[Extracted records]
──────────

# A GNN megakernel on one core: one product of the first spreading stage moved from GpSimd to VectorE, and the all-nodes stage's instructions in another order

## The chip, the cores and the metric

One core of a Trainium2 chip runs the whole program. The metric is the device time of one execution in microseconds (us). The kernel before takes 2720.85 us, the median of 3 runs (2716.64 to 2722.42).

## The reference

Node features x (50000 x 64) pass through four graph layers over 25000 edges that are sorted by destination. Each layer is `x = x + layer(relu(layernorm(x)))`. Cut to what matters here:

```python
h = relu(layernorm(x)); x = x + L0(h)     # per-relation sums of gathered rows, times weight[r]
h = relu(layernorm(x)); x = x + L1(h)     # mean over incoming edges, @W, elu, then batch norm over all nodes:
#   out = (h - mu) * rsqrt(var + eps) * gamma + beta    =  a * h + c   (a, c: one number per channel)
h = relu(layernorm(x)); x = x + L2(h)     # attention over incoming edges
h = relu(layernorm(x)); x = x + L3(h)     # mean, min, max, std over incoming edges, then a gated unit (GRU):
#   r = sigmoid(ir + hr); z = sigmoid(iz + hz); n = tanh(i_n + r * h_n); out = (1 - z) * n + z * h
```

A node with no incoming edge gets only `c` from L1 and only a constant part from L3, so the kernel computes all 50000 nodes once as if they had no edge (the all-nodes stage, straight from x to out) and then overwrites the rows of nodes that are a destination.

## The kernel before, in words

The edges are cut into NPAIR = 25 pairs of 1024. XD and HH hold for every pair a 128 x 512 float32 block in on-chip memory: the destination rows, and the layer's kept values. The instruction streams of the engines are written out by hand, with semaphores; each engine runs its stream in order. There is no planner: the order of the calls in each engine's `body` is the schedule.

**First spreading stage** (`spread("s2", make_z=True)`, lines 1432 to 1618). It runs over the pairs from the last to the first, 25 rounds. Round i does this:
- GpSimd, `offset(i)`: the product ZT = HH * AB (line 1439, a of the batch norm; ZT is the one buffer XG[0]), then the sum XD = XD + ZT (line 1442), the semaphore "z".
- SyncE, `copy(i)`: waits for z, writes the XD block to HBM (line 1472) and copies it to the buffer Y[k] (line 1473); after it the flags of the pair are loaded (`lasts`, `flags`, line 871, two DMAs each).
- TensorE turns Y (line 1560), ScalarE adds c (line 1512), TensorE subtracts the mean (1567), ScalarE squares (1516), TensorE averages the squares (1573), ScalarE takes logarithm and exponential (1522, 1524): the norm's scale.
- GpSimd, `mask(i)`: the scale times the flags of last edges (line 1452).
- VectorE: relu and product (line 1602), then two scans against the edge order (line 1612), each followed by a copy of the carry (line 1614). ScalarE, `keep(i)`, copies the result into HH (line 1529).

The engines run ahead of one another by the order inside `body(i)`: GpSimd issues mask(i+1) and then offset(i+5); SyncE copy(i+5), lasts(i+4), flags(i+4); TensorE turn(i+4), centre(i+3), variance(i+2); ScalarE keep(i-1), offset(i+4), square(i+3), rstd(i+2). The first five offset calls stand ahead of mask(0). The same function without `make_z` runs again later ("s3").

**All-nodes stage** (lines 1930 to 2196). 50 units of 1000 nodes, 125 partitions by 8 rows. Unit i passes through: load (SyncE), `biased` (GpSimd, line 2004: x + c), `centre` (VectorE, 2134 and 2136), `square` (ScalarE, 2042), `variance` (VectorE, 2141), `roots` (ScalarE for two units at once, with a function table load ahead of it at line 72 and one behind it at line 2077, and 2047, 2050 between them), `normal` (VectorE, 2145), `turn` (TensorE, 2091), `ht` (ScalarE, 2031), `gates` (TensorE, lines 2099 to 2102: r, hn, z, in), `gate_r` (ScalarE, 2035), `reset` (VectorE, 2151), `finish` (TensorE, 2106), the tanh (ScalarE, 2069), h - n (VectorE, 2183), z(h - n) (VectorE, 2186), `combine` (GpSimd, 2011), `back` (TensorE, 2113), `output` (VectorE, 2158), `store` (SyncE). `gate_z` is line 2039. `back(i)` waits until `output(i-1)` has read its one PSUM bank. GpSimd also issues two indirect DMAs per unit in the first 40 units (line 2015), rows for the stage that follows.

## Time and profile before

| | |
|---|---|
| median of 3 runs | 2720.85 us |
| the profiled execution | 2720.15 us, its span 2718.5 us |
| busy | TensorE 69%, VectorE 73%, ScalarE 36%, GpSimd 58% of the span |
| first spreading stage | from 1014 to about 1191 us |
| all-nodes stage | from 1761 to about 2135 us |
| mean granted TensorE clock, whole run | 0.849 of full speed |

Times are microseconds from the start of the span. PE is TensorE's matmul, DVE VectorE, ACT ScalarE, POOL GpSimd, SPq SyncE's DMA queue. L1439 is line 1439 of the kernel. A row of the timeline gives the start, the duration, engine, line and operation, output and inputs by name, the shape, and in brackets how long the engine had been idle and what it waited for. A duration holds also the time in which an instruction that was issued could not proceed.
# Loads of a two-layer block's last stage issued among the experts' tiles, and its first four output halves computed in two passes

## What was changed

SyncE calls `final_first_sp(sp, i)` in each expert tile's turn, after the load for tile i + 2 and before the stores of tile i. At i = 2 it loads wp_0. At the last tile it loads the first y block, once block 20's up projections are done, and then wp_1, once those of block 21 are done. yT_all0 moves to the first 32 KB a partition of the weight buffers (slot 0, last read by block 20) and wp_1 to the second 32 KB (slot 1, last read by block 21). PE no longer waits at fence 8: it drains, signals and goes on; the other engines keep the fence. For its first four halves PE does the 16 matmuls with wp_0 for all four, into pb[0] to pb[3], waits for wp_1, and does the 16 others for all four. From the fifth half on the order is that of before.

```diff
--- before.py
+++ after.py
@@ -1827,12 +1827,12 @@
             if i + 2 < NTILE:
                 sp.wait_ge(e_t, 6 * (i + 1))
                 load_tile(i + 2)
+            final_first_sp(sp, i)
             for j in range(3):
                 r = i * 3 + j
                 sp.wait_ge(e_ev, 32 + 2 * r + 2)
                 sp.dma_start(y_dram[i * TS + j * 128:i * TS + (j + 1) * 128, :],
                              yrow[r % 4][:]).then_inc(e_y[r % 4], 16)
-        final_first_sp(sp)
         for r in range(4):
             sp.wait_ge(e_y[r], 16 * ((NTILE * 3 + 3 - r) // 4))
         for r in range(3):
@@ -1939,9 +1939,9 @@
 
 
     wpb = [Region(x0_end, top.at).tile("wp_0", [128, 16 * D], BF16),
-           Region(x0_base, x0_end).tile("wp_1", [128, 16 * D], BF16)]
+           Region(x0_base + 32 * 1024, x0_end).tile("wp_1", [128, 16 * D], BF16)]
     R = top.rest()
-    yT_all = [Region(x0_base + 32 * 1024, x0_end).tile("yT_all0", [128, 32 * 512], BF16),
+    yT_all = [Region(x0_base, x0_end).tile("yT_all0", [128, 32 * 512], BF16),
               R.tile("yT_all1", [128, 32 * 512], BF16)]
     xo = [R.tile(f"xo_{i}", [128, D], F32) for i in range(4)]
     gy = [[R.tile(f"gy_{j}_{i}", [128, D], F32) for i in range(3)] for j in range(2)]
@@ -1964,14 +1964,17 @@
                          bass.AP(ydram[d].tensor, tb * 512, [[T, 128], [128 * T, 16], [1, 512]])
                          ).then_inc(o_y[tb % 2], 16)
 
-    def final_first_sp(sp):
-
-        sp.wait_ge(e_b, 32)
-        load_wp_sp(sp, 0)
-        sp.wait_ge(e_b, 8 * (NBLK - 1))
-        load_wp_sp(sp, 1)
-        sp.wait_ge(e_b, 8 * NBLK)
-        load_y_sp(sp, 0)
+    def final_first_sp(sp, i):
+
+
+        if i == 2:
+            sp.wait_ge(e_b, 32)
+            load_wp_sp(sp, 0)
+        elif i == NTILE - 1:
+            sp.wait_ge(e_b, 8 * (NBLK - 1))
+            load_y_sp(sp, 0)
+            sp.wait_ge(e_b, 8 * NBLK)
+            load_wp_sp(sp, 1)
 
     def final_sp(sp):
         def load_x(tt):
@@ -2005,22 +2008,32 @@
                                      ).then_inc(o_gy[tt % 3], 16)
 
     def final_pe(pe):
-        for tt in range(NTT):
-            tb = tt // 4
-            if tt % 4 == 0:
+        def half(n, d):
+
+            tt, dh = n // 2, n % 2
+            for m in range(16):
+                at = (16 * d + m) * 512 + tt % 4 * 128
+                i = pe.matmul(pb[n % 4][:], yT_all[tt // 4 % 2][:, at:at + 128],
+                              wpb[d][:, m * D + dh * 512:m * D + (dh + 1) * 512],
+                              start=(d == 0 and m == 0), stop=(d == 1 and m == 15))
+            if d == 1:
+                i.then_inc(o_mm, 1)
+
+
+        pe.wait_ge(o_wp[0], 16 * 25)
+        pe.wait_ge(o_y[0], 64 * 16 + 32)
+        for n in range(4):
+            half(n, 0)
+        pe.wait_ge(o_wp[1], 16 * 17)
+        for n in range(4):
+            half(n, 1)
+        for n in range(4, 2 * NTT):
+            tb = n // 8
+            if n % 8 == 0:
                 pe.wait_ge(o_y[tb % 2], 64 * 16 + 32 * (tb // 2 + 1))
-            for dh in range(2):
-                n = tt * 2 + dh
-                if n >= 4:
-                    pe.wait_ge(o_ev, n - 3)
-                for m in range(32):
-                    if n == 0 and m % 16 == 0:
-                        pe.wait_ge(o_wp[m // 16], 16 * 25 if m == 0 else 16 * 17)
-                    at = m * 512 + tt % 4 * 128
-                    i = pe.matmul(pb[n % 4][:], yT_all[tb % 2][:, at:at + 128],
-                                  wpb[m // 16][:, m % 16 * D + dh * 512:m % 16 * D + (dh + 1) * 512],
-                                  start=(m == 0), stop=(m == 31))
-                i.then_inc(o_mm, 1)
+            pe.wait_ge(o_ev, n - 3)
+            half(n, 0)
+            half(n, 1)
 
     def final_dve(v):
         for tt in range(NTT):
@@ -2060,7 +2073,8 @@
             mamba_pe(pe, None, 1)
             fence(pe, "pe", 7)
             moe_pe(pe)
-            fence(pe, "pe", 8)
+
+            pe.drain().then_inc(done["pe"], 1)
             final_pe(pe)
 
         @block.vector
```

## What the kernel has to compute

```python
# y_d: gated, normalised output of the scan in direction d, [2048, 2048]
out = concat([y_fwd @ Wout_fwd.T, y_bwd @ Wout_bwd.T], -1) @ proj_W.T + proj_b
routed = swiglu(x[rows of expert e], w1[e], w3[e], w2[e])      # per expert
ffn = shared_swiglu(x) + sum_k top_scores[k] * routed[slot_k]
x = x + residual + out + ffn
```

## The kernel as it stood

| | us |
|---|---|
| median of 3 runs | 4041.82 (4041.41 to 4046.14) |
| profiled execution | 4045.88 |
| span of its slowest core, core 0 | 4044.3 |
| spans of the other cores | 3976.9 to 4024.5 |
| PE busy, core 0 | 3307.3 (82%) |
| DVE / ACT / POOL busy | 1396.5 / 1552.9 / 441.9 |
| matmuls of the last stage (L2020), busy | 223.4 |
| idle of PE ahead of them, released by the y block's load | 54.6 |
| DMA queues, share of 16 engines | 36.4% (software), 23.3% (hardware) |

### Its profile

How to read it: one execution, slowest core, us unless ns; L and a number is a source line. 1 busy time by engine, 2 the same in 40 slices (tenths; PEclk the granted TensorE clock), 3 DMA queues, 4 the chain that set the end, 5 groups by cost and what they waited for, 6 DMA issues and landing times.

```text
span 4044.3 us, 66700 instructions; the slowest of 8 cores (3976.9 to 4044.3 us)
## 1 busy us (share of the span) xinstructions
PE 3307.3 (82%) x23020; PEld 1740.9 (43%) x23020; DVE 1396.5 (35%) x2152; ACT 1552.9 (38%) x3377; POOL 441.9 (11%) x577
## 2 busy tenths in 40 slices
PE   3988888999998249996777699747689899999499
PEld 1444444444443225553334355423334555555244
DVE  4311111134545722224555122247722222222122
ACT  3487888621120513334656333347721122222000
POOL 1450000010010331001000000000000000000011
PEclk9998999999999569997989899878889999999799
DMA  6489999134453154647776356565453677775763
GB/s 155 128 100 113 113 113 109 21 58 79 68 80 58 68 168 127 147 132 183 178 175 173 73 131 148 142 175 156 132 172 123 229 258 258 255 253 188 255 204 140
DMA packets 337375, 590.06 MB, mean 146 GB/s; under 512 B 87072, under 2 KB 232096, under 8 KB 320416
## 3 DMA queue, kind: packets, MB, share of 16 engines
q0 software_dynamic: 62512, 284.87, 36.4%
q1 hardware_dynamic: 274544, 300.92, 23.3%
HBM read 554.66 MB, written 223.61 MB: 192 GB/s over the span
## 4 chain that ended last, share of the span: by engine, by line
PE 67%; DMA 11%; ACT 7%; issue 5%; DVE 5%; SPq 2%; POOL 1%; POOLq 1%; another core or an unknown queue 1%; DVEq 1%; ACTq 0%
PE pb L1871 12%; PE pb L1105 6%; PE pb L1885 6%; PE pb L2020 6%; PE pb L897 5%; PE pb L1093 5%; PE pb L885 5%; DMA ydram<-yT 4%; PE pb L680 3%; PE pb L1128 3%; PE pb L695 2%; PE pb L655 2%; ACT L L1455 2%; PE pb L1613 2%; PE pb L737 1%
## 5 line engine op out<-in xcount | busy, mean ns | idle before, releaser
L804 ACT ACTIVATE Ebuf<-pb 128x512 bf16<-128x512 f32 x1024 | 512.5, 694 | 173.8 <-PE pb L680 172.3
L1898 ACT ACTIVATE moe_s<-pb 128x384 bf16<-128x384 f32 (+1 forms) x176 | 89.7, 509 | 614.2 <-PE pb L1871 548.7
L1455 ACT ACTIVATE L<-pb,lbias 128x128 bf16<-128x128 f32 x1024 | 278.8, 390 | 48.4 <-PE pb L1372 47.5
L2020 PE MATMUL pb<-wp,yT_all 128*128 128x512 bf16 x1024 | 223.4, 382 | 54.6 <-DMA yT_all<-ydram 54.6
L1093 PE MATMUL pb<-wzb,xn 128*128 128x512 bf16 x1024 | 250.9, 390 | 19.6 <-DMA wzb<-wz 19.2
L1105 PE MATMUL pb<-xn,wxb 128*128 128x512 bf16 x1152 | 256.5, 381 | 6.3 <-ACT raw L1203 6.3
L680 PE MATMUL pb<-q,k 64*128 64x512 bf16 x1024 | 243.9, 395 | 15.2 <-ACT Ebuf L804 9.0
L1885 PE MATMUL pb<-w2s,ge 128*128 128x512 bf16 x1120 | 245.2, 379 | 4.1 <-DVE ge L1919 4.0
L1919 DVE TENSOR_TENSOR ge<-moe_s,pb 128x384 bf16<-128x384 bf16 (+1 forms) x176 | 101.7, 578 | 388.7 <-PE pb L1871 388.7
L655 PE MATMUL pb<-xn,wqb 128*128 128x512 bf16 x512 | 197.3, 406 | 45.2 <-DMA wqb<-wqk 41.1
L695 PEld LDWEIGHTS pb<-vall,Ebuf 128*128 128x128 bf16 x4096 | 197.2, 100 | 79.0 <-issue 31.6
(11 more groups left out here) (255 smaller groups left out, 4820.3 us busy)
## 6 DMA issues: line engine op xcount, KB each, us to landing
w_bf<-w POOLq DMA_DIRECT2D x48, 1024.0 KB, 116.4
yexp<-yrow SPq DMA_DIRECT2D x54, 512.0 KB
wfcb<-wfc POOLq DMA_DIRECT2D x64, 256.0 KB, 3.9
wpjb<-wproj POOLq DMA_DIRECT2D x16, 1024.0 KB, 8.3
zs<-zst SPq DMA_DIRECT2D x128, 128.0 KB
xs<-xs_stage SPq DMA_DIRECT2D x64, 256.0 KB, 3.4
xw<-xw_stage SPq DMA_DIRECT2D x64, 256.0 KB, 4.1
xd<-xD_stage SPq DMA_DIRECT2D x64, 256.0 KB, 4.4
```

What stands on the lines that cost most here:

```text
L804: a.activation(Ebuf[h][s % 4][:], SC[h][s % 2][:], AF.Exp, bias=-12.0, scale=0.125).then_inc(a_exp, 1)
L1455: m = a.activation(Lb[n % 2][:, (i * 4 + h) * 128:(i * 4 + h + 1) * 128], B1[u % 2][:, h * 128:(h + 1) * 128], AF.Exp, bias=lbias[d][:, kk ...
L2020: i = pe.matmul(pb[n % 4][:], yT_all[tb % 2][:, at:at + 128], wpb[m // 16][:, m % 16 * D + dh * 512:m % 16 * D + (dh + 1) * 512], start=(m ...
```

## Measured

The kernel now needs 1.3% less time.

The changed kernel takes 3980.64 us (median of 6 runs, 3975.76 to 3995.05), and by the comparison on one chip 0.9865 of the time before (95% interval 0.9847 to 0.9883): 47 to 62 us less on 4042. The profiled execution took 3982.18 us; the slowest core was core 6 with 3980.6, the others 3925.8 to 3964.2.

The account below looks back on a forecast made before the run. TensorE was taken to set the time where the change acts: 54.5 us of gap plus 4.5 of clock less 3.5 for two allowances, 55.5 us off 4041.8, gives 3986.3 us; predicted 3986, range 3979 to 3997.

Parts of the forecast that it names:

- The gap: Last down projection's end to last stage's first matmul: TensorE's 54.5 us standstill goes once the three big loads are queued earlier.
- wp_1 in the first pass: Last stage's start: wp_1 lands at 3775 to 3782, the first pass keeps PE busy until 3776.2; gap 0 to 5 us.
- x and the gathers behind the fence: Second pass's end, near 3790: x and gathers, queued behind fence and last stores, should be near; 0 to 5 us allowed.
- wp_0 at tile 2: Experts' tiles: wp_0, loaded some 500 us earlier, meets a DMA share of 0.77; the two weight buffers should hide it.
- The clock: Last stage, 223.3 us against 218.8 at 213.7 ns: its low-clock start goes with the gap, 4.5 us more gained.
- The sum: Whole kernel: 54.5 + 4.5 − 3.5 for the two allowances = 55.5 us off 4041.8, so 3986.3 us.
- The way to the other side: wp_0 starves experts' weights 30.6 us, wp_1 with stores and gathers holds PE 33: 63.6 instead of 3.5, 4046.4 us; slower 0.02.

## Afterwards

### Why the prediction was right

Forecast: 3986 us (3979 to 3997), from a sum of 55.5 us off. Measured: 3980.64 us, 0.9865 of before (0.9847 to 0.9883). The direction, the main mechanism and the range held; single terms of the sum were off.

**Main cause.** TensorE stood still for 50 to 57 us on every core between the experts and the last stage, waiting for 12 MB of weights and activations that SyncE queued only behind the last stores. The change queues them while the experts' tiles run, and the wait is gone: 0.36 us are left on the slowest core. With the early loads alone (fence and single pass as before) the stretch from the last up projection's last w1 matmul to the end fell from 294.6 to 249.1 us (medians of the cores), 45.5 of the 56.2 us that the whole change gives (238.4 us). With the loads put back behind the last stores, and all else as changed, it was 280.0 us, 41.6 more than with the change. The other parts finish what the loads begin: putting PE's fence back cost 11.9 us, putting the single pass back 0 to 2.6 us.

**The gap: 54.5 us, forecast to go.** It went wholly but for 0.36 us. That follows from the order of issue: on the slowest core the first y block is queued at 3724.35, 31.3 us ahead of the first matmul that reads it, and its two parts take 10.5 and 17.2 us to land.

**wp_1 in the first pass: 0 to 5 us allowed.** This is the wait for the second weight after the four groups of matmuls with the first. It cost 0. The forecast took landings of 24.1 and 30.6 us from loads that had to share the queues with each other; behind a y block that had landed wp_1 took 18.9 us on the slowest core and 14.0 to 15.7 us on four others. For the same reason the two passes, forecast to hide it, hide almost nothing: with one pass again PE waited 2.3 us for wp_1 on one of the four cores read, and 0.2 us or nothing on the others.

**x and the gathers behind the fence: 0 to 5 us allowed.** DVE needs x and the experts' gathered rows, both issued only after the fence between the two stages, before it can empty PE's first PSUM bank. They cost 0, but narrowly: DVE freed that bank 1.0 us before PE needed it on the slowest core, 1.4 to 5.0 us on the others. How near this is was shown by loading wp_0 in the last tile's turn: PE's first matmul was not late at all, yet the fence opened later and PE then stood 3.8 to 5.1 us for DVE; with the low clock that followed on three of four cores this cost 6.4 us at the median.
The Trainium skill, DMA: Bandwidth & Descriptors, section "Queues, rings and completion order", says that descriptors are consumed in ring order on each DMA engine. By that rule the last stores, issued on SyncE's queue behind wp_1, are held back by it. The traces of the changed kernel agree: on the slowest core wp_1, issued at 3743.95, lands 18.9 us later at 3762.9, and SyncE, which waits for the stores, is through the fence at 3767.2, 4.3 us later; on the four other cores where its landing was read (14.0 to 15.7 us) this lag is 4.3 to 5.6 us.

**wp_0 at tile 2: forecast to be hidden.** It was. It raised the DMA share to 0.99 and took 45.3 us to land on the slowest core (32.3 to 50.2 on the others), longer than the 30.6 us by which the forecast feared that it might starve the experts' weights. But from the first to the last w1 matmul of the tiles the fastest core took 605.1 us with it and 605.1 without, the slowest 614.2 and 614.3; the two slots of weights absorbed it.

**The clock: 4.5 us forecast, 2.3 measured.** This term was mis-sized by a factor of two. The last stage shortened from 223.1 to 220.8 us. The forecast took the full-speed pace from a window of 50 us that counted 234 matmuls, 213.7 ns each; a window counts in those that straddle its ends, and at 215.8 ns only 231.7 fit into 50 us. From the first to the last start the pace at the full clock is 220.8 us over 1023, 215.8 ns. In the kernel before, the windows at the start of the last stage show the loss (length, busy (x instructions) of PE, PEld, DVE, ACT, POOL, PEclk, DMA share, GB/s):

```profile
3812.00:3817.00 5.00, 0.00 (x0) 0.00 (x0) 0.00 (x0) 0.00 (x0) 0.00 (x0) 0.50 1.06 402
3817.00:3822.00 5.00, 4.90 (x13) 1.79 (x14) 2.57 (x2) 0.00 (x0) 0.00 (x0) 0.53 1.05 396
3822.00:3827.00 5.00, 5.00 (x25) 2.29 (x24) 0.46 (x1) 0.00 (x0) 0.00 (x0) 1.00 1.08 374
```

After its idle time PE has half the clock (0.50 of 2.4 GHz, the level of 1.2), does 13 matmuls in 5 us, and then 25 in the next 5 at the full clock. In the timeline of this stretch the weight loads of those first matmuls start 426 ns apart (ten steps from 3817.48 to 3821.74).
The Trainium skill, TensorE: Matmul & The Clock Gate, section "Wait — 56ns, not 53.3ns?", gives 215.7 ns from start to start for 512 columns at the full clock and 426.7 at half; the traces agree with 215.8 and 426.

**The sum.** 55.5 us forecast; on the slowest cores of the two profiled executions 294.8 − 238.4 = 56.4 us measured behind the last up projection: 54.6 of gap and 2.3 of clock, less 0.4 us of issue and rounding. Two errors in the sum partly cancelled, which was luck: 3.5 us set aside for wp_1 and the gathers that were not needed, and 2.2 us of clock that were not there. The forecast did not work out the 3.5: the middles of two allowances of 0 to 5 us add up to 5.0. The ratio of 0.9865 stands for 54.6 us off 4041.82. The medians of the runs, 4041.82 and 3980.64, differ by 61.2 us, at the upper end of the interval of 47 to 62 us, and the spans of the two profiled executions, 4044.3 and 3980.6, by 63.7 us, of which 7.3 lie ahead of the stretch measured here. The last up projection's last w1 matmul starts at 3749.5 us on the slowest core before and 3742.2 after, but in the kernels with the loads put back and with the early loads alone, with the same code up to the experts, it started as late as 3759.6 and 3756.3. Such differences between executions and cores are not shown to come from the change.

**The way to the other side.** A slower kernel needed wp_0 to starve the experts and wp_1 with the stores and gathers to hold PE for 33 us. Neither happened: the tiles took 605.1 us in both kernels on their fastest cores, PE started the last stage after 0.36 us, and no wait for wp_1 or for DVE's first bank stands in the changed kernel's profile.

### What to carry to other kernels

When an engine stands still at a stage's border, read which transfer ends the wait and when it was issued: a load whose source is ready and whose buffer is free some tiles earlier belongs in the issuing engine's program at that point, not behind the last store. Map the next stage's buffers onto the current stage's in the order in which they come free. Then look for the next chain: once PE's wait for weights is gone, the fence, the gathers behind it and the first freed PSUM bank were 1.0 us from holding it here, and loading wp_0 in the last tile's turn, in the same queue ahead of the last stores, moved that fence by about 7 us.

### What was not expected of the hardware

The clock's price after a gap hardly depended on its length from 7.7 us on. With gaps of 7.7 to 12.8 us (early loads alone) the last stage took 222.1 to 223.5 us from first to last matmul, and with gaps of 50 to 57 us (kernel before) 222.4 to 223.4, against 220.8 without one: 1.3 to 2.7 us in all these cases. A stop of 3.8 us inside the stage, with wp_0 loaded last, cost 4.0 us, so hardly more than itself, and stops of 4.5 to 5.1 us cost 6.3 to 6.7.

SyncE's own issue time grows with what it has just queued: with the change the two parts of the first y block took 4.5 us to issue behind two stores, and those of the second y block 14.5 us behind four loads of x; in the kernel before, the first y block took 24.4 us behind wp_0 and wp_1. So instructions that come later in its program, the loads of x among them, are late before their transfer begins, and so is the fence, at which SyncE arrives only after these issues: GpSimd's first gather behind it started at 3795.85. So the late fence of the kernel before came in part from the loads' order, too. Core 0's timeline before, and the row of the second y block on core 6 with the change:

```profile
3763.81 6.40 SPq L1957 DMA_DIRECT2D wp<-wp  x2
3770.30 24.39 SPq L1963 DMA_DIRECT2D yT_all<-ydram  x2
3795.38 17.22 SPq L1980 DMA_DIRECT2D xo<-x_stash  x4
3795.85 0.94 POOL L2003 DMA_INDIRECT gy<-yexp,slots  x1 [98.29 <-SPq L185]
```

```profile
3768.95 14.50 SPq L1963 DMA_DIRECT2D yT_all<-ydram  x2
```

──────────

(Exercise prompt): Select every line in the records above that contains the word "takes".

(Exercise response):
One core of a Trainium2 chip runs the whole program. The metric is the device time of one execution in microseconds (us). The kernel before takes 2720.85 us, the median of 3 runs (2716.64 to 2722.42).
- TensorE turns Y (line 1560), ScalarE adds c (line 1512), TensorE subtracts the mean (1567), ScalarE squares (1516), TensorE averages the squares (1573), ScalarE takes logarithm and exponential (1522, 1524): the norm's scale.
The changed kernel takes 3980.64 us (median of 6 runs, 3975.76 to 3995.05), and by the comparison on one chip 0.9865 of the time before (95% interval 0.9847 to 0.9883): 47 to 62 us less on 4042. The profiled execution took 3982.18 us; the slowest core was core 6 with 3980.6, the others 3925.8 to 3964.2.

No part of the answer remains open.